(What to produce): Look through the lines below and extract each one that contains "adds".

(Saved data entries):
────────────────────

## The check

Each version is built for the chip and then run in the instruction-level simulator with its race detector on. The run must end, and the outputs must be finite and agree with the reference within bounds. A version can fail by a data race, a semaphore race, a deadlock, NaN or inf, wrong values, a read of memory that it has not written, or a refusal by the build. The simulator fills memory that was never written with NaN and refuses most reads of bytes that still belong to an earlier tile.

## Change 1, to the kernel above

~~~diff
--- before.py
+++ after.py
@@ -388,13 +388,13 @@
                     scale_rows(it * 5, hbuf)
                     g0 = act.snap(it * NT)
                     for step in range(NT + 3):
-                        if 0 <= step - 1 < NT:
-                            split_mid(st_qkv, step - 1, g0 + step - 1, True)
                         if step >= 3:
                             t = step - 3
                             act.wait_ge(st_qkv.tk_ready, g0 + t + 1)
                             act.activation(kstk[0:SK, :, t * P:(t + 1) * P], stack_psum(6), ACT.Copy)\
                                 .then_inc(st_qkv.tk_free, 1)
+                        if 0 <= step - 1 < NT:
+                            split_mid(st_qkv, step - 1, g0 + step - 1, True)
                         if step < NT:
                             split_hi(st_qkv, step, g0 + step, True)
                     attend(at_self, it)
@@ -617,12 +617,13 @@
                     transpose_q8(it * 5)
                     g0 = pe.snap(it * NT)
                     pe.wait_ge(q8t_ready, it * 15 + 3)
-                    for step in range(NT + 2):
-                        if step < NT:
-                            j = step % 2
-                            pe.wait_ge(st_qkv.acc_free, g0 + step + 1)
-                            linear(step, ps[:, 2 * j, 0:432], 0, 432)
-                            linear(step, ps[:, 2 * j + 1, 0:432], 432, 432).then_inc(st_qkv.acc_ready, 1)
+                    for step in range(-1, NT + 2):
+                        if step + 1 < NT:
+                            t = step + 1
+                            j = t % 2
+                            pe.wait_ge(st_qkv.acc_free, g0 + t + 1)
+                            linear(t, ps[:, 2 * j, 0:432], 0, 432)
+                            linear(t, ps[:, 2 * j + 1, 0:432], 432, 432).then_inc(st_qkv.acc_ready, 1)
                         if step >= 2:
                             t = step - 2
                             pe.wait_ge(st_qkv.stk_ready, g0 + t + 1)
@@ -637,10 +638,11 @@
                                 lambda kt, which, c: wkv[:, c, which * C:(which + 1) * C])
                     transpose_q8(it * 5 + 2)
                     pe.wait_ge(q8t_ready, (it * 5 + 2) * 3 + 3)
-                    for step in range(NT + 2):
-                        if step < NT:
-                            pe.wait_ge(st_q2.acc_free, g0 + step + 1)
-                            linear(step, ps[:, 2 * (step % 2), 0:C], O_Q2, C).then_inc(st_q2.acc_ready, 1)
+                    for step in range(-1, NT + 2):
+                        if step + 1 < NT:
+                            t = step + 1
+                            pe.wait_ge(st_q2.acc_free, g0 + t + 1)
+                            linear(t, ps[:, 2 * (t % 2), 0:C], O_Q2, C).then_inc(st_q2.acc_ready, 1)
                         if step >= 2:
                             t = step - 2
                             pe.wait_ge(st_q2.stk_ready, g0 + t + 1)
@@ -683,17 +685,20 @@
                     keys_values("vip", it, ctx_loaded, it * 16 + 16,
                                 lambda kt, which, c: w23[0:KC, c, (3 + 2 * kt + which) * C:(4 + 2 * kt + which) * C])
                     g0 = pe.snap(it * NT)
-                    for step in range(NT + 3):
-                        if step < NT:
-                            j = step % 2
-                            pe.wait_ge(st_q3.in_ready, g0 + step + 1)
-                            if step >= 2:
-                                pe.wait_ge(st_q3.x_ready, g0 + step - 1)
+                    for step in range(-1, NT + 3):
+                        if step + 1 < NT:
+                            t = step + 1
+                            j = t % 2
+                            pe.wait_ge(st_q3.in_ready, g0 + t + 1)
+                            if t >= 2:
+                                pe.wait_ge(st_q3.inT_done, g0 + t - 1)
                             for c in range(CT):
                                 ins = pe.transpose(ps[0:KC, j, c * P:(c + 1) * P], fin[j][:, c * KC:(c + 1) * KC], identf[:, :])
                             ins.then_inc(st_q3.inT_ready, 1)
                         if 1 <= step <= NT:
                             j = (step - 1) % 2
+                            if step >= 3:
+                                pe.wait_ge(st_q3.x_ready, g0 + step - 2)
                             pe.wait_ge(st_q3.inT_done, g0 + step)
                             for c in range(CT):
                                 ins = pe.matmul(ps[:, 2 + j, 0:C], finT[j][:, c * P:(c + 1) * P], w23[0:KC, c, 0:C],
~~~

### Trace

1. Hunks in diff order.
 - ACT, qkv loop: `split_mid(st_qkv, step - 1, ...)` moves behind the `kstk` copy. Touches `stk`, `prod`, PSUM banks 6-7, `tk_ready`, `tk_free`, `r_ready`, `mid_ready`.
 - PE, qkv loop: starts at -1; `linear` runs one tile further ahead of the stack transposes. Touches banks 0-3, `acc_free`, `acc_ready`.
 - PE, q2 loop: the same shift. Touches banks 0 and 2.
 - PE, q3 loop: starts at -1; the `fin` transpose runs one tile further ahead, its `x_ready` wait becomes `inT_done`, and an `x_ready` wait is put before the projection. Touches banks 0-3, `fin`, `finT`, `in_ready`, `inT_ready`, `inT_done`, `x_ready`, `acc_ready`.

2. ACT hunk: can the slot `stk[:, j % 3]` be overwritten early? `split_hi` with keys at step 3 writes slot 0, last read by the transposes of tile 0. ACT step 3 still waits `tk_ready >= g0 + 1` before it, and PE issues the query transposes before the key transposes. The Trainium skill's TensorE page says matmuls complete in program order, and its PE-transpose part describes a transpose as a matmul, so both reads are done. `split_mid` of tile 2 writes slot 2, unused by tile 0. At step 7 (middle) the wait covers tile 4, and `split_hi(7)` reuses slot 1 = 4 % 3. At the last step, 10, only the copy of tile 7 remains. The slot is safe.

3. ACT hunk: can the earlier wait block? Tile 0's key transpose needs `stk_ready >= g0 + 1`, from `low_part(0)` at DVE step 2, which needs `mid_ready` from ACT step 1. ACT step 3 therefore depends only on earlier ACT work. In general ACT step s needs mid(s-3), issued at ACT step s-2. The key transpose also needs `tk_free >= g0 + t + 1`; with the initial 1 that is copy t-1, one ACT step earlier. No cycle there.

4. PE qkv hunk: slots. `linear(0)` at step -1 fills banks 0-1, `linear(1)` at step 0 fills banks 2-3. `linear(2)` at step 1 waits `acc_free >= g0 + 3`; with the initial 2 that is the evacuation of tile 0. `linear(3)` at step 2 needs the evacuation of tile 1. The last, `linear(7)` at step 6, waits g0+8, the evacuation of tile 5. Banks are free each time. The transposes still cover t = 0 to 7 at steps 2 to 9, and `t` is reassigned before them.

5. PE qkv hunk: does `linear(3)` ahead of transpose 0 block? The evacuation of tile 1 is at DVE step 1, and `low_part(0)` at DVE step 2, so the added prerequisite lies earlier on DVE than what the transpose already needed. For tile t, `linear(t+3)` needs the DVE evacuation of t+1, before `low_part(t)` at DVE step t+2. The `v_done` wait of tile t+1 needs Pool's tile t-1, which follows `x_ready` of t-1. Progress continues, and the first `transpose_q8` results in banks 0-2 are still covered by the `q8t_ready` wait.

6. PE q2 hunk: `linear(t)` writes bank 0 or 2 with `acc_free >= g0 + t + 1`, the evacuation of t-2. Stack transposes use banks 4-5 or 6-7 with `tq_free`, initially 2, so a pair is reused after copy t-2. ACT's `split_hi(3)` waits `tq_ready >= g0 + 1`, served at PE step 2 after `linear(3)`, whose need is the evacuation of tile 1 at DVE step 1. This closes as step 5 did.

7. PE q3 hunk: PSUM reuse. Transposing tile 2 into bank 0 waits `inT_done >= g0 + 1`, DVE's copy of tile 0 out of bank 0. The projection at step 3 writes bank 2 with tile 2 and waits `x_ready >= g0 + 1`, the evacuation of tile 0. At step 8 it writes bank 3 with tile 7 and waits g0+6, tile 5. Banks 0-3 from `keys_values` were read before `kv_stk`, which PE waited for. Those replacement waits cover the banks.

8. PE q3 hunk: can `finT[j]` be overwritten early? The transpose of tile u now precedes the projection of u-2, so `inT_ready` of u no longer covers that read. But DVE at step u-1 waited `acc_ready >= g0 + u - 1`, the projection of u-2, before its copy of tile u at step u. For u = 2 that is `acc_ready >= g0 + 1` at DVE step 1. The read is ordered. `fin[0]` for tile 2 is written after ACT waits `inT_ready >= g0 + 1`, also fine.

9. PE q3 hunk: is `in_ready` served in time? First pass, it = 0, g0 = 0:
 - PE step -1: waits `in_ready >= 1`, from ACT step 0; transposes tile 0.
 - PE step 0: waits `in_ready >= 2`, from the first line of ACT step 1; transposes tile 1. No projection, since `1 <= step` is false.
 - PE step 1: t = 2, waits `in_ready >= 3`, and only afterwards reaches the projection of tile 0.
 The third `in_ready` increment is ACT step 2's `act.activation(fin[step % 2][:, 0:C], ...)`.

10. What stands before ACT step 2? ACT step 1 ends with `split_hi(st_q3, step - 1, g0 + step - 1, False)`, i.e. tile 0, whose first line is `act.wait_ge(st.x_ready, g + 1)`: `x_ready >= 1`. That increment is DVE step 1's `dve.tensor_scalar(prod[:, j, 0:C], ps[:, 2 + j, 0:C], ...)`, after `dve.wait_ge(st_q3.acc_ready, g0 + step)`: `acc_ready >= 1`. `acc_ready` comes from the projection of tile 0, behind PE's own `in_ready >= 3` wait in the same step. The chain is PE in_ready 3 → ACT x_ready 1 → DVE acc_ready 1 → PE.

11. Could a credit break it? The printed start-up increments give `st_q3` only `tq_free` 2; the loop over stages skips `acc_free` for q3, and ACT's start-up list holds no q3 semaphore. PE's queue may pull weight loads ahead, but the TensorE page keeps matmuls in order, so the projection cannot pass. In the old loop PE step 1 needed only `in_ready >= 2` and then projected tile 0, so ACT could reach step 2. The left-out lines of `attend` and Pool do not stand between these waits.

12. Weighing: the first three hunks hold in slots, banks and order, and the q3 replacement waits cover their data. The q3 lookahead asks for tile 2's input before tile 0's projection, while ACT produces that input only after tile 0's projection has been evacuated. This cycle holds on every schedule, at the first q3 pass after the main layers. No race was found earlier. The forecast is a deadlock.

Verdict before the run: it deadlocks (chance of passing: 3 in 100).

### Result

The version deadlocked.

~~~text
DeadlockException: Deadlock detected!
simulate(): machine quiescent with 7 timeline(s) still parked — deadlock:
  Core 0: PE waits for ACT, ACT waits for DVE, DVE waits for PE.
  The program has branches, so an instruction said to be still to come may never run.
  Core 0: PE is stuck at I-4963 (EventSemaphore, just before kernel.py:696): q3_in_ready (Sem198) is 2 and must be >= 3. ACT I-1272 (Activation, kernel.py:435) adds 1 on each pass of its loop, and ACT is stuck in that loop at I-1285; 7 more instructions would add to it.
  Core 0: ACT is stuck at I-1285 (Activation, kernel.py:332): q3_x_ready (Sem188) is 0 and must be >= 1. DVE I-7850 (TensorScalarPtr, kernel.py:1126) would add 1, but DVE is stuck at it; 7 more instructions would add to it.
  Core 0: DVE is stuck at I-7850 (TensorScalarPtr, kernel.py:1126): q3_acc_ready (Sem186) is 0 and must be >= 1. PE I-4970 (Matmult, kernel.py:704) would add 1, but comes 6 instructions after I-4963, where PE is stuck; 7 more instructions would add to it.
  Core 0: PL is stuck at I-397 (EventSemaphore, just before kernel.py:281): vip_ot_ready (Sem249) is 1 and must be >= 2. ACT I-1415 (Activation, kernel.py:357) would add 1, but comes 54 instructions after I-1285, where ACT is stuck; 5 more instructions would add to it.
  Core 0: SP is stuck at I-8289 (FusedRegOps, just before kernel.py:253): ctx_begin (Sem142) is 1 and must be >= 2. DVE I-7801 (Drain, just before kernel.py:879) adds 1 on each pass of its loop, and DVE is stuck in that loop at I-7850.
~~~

────────────────────

(Final answer):
  Core 0: PE is stuck at I-4963 (EventSemaphore, just before kernel.py:696): q3_in_ready (Sem198) is 2 and must be >= 3. ACT I-1272 (Activation, kernel.py:435) adds 1 on each pass of its loop, and ACT is stuck in that loop at I-1285; 7 more instructions would add to it.
  Core 0: SP is stuck at I-8289 (FusedRegOps, just before kernel.py:253): ctx_begin (Sem142) is 1 and must be >= 2. DVE I-7801 (Drain, just before kernel.py:879) adds 1 on each pass of its loop, and DVE is stuck in that loop at I-7850.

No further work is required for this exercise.